**Exercise details:** Locate the string "gate" throughout the material and copy every line in which it occurs.
━━━━━ Material supplied
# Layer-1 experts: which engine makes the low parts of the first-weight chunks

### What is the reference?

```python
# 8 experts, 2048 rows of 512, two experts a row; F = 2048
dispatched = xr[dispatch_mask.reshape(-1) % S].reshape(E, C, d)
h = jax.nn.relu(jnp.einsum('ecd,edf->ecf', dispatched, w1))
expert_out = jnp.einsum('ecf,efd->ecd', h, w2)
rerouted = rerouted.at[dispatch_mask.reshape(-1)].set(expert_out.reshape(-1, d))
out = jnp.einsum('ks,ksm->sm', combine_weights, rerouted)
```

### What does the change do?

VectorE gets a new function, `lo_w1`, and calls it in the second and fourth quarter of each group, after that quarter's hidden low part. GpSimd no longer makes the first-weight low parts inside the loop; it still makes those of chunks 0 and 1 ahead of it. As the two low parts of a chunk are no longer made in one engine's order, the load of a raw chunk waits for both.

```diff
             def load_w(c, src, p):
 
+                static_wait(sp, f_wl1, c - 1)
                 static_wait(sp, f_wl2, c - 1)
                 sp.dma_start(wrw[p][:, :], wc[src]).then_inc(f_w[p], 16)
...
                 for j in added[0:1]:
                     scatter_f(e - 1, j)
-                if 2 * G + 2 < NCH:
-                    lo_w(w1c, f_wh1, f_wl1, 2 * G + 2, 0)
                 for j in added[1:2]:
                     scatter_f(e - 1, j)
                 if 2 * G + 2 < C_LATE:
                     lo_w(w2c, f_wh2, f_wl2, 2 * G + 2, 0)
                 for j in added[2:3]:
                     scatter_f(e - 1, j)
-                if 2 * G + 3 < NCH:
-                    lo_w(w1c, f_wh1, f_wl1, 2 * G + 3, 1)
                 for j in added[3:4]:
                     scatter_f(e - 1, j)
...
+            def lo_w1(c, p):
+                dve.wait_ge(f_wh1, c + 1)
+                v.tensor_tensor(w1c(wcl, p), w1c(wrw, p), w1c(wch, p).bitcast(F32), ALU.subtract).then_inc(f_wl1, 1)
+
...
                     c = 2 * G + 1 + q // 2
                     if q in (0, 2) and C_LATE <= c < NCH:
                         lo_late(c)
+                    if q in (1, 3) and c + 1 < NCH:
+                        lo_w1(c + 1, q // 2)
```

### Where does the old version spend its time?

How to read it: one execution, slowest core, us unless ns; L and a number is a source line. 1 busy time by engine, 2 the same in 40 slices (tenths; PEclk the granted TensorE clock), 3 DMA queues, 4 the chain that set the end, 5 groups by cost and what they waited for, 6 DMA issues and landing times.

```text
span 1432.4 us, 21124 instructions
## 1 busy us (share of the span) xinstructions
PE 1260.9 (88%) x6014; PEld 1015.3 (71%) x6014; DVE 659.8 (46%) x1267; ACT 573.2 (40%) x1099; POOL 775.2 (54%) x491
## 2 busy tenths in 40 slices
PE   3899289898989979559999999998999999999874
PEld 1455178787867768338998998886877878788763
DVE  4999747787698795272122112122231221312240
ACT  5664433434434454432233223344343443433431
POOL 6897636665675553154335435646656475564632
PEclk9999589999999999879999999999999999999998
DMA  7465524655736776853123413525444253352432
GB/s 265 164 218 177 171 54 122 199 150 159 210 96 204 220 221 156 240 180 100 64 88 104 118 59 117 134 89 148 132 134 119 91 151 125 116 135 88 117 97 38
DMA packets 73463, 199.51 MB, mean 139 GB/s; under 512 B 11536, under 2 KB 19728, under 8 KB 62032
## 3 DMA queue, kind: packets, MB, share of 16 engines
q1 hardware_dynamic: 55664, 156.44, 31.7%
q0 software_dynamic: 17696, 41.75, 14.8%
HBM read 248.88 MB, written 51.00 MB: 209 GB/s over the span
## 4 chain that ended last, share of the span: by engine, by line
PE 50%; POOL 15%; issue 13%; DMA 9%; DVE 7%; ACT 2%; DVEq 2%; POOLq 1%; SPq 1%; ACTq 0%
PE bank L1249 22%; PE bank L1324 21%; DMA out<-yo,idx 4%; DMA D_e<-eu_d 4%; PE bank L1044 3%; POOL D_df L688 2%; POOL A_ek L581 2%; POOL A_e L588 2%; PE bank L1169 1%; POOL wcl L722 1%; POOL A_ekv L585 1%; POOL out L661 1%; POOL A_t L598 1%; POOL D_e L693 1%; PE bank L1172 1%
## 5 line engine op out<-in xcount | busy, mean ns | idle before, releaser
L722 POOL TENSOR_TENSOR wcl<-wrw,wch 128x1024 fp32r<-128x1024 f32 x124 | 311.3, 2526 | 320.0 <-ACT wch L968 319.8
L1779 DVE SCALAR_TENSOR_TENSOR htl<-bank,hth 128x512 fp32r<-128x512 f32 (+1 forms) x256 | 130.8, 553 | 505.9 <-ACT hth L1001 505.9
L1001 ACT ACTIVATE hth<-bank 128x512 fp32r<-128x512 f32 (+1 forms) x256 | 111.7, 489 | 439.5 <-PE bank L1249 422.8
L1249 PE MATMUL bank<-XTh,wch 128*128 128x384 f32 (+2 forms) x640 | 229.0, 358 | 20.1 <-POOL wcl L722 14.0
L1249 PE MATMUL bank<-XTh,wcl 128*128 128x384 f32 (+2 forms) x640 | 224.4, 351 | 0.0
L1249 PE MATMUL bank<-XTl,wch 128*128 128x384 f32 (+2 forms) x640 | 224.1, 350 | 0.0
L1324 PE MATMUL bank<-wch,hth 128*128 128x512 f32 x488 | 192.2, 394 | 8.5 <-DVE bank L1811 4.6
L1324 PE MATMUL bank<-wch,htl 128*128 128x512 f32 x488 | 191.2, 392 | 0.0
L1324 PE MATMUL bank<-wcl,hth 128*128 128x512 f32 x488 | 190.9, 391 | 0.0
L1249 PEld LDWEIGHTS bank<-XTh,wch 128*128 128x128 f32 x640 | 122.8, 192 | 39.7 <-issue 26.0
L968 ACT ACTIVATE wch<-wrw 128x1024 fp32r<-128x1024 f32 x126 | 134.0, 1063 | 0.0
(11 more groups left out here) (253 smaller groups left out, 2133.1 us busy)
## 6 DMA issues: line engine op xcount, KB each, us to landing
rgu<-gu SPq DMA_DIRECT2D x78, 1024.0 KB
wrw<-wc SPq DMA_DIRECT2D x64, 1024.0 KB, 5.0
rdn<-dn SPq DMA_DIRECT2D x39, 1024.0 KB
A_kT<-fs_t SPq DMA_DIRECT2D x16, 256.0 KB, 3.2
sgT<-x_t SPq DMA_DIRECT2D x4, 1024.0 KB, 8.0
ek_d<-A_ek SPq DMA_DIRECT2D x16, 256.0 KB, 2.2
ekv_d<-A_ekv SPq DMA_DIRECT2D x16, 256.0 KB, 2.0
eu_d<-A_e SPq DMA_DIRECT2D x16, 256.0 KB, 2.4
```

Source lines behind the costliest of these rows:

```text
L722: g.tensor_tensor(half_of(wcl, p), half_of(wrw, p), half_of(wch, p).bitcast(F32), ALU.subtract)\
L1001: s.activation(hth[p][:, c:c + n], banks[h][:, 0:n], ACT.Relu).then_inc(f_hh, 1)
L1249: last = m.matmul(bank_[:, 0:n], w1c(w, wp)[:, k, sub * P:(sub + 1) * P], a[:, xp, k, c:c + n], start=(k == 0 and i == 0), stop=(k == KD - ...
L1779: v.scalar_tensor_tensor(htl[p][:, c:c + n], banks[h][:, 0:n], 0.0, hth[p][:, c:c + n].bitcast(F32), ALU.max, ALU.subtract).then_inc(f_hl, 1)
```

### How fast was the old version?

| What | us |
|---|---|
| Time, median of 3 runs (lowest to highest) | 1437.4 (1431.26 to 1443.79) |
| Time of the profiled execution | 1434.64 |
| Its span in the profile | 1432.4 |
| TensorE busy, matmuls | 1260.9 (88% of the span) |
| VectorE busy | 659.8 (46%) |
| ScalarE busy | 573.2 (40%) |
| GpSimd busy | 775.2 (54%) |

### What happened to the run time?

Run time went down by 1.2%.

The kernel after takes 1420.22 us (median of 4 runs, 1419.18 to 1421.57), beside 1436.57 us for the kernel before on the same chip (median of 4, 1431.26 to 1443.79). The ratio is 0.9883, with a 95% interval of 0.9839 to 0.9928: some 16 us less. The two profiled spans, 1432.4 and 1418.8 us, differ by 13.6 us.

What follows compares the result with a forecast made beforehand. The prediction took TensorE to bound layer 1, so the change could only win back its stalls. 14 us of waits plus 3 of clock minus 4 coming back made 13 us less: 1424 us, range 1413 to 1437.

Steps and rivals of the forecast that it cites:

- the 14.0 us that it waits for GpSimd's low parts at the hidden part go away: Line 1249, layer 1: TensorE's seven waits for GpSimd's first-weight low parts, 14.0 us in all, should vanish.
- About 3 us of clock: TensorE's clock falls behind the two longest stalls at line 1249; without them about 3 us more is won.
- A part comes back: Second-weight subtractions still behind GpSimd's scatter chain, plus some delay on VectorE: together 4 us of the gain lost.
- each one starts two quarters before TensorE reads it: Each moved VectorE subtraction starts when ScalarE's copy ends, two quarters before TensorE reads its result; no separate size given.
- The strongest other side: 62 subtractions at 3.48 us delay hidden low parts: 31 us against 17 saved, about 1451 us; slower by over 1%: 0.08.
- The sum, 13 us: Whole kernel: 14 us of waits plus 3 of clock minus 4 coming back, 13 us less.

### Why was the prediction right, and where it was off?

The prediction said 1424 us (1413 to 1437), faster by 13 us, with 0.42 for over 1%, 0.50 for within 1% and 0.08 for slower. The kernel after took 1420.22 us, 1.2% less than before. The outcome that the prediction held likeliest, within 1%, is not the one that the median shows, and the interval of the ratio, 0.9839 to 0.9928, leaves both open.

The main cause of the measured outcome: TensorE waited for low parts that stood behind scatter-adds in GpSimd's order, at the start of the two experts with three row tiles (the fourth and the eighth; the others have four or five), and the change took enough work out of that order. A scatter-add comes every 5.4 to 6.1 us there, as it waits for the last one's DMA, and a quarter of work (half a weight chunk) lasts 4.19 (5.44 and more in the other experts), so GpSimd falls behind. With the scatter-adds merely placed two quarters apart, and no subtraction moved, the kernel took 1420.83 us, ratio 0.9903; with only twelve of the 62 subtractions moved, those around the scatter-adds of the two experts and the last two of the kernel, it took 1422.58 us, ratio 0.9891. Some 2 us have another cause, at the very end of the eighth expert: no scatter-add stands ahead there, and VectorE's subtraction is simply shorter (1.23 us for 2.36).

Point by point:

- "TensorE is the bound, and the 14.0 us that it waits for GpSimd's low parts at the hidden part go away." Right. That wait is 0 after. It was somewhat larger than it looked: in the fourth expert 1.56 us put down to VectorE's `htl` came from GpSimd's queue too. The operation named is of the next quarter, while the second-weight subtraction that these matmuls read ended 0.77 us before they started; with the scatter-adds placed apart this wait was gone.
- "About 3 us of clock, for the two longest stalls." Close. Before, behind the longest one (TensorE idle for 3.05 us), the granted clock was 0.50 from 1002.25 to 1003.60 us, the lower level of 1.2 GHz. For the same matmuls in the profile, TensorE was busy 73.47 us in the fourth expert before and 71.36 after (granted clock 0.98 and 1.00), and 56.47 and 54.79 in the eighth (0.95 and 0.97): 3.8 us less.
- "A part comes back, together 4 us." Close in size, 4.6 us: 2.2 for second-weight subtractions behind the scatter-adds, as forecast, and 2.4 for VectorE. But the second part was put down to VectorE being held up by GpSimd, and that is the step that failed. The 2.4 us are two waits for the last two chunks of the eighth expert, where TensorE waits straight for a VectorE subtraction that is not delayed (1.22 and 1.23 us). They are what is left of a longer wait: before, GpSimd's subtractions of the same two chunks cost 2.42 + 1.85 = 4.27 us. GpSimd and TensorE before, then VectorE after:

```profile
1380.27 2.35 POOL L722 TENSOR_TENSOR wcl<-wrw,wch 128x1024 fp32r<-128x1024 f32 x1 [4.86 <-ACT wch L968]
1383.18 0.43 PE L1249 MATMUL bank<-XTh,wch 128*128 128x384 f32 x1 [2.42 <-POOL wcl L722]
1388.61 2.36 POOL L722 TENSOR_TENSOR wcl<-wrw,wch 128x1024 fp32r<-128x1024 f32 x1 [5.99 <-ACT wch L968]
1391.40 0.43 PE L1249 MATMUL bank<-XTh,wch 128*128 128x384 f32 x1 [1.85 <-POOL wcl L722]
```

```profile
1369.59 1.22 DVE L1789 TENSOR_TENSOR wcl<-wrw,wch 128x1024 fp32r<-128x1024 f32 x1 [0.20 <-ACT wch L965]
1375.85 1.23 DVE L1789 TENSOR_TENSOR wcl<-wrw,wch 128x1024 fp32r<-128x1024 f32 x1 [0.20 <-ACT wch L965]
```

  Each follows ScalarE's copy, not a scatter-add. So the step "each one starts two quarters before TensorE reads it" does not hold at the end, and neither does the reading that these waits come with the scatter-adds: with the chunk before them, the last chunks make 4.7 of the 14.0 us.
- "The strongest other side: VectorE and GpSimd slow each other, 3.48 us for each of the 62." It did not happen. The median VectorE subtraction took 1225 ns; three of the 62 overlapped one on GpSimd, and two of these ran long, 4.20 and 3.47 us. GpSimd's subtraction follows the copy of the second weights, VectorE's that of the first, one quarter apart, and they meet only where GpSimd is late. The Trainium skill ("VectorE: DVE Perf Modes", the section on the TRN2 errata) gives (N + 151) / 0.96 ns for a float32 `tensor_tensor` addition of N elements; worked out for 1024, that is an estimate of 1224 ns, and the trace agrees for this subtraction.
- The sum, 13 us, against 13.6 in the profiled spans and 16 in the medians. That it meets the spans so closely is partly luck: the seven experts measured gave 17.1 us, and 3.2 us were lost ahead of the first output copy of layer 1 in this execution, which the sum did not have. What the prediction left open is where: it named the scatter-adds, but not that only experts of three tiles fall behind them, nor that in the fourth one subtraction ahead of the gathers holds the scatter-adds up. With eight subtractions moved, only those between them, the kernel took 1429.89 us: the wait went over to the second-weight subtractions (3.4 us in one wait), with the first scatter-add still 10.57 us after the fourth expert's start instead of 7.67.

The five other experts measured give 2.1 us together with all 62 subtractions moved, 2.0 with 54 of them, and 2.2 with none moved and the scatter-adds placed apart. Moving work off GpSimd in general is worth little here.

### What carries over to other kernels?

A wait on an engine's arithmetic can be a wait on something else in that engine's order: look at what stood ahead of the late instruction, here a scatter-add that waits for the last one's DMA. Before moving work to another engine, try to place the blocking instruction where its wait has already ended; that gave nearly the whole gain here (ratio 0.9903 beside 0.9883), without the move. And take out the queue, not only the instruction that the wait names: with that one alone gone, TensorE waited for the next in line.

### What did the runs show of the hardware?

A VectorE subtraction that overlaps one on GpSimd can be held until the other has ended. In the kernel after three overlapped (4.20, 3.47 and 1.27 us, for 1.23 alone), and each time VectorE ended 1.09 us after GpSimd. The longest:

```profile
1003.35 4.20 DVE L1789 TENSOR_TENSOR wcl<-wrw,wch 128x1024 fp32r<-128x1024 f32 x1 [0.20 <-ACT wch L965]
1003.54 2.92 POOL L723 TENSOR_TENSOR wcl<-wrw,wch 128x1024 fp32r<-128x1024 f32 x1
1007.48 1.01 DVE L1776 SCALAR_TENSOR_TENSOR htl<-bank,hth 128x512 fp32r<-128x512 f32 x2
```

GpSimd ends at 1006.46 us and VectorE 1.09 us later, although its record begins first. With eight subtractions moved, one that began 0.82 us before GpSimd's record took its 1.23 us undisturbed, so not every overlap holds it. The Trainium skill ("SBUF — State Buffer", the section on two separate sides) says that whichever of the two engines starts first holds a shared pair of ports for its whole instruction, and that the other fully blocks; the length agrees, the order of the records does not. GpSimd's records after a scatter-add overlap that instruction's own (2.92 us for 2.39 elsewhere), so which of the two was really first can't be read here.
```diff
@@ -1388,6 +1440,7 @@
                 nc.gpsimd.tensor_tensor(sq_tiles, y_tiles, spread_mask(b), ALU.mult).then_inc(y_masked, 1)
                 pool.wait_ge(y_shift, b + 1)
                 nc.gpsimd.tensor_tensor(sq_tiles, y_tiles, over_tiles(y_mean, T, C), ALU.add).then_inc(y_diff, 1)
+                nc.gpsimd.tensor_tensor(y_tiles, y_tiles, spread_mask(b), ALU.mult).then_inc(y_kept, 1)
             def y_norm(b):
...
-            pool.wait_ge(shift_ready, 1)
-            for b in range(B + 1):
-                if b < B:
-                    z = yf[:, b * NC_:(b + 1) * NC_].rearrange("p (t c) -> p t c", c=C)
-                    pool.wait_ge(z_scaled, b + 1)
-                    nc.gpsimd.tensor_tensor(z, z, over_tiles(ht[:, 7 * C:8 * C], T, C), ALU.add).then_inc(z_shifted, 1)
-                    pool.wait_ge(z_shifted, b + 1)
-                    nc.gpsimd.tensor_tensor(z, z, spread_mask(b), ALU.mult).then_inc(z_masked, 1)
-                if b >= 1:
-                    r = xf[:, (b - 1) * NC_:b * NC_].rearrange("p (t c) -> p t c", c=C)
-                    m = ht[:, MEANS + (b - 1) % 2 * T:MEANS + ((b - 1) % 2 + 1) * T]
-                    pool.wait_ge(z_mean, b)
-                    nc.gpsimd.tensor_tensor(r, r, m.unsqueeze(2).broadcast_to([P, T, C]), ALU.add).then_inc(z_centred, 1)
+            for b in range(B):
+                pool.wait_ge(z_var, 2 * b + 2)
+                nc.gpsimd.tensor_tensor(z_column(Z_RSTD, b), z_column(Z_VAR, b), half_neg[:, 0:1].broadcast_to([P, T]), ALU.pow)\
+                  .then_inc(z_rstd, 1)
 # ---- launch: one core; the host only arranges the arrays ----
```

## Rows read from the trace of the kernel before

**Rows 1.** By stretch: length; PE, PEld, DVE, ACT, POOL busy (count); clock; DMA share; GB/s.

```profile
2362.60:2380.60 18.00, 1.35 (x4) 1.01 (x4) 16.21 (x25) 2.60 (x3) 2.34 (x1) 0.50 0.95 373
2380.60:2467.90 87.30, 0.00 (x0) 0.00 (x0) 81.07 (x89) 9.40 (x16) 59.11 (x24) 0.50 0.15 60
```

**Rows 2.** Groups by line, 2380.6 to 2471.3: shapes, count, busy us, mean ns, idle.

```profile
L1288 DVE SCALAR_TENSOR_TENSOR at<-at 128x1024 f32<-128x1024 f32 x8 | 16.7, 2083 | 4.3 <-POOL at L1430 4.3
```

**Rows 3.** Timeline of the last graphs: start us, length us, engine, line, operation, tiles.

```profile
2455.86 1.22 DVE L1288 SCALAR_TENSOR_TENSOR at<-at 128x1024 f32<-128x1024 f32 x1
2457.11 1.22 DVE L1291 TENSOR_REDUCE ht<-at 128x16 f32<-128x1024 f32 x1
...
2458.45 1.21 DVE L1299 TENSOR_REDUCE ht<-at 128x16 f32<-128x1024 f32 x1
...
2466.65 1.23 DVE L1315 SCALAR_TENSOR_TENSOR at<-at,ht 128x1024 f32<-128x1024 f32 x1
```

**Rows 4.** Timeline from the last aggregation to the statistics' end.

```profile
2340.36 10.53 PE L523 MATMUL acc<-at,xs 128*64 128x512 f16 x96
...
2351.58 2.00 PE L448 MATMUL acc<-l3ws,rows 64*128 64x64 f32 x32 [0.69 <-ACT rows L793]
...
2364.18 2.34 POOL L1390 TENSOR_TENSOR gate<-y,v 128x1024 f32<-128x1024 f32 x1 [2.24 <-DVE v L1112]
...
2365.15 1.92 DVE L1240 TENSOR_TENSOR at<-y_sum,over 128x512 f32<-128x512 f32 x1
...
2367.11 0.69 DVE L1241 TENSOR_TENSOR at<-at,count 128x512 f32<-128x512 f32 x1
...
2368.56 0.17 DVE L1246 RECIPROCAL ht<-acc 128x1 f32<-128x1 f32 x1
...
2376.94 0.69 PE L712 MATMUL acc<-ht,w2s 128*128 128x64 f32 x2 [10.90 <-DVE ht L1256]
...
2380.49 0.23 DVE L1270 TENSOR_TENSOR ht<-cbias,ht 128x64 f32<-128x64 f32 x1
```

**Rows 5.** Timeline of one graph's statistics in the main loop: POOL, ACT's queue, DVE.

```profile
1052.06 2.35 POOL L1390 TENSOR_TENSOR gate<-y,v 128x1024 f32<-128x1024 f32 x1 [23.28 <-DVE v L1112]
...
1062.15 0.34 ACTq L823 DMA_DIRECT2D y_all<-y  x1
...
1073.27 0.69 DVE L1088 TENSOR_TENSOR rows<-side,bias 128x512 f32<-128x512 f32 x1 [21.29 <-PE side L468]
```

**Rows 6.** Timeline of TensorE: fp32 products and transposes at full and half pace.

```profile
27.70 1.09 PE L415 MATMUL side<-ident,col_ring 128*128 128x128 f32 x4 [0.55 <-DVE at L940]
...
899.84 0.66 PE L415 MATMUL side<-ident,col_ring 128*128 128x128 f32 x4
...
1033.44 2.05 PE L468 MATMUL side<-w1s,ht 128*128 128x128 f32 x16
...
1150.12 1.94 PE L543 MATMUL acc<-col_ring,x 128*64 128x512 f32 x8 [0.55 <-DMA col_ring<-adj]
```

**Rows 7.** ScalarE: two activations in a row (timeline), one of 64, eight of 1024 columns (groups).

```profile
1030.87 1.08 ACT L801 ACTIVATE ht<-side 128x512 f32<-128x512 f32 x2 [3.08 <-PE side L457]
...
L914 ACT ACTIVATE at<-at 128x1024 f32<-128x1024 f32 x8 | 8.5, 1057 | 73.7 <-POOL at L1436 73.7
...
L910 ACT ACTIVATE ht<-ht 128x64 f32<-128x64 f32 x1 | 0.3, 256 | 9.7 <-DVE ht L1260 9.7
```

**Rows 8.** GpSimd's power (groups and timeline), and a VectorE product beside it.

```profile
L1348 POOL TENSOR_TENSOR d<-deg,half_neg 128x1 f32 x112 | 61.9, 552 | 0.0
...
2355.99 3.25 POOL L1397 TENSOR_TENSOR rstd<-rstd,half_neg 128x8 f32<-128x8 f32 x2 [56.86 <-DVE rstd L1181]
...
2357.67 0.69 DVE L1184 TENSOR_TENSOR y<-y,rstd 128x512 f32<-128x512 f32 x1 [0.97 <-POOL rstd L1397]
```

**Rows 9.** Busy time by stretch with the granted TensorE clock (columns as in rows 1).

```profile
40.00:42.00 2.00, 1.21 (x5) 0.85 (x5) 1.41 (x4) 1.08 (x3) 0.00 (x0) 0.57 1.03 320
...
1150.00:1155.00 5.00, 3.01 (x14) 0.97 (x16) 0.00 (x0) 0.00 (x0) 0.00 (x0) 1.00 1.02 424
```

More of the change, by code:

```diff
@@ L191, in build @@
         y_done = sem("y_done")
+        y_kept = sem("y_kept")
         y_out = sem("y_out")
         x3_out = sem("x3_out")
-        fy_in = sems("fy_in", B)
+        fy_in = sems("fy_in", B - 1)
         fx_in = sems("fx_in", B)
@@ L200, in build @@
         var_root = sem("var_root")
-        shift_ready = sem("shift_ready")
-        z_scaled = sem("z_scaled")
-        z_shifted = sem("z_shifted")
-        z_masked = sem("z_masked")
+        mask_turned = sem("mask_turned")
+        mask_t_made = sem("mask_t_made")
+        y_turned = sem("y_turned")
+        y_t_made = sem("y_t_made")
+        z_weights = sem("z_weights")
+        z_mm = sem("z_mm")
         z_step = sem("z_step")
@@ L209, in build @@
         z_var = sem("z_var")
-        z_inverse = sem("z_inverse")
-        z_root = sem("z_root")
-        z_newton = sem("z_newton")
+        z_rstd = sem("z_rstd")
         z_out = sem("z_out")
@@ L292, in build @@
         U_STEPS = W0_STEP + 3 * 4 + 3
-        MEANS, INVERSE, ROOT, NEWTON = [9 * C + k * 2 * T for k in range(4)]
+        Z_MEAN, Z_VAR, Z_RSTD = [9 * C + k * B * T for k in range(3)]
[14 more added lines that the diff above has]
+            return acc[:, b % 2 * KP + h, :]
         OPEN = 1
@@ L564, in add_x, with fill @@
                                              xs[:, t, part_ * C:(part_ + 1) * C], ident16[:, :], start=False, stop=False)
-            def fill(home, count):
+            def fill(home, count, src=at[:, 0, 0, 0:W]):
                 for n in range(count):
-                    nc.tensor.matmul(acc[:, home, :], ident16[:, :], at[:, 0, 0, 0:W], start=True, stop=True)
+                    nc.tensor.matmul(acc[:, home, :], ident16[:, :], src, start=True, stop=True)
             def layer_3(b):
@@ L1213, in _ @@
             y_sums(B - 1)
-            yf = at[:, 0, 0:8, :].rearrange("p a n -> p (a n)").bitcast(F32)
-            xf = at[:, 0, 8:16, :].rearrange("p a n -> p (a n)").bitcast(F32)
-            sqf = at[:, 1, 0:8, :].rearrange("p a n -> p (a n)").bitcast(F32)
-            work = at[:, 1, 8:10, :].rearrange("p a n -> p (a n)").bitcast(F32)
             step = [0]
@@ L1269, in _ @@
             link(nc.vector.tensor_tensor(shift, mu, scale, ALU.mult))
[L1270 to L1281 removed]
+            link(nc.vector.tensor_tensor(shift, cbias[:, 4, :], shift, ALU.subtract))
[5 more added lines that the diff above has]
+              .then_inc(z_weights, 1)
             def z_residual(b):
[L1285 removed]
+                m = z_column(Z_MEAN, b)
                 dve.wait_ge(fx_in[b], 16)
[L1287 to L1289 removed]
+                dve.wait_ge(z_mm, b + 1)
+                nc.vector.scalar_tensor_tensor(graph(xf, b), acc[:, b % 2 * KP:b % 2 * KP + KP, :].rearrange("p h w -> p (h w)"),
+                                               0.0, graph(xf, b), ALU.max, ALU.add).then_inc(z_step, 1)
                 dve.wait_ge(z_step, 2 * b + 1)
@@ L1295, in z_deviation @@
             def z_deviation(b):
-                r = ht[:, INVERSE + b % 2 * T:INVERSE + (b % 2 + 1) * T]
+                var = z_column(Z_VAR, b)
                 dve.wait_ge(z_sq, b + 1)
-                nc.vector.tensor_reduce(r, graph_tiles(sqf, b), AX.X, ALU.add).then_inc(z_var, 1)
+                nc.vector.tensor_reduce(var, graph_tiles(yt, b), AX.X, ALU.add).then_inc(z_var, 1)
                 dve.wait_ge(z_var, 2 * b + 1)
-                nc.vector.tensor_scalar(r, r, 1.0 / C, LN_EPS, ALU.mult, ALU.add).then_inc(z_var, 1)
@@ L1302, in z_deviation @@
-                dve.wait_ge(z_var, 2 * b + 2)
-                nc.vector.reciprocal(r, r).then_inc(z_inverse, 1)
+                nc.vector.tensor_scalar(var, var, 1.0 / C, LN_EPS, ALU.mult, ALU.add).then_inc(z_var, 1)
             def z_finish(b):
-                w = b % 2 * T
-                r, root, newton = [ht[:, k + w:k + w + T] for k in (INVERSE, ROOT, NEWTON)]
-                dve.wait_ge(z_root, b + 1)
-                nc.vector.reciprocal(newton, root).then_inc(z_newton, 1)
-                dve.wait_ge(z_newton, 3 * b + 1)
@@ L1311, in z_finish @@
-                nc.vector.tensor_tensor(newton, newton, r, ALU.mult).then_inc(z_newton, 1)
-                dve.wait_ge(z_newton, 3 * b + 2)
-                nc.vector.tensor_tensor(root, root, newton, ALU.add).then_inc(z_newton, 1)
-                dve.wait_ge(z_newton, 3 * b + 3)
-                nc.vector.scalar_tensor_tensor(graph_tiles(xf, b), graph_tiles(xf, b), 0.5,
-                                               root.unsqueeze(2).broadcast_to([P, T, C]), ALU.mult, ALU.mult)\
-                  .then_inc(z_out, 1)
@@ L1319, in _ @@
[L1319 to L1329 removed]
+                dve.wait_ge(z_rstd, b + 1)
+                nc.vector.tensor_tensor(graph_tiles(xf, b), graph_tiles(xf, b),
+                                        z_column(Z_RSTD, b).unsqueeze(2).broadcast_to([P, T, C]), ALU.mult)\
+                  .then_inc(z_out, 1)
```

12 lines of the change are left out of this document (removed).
━━━━━━━━━━
**Result of the exercise:**
2364.18 2.34 POOL L1390 TENSOR_TENSOR gate<-y,v 128x1024 f32<-128x1024 f32 x1 [2.24 <-DVE v L1112]
1052.06 2.35 POOL L1390 TENSOR_TENSOR gate<-y,v 128x1024 f32<-128x1024 f32 x1 [23.28 <-DVE v L1112]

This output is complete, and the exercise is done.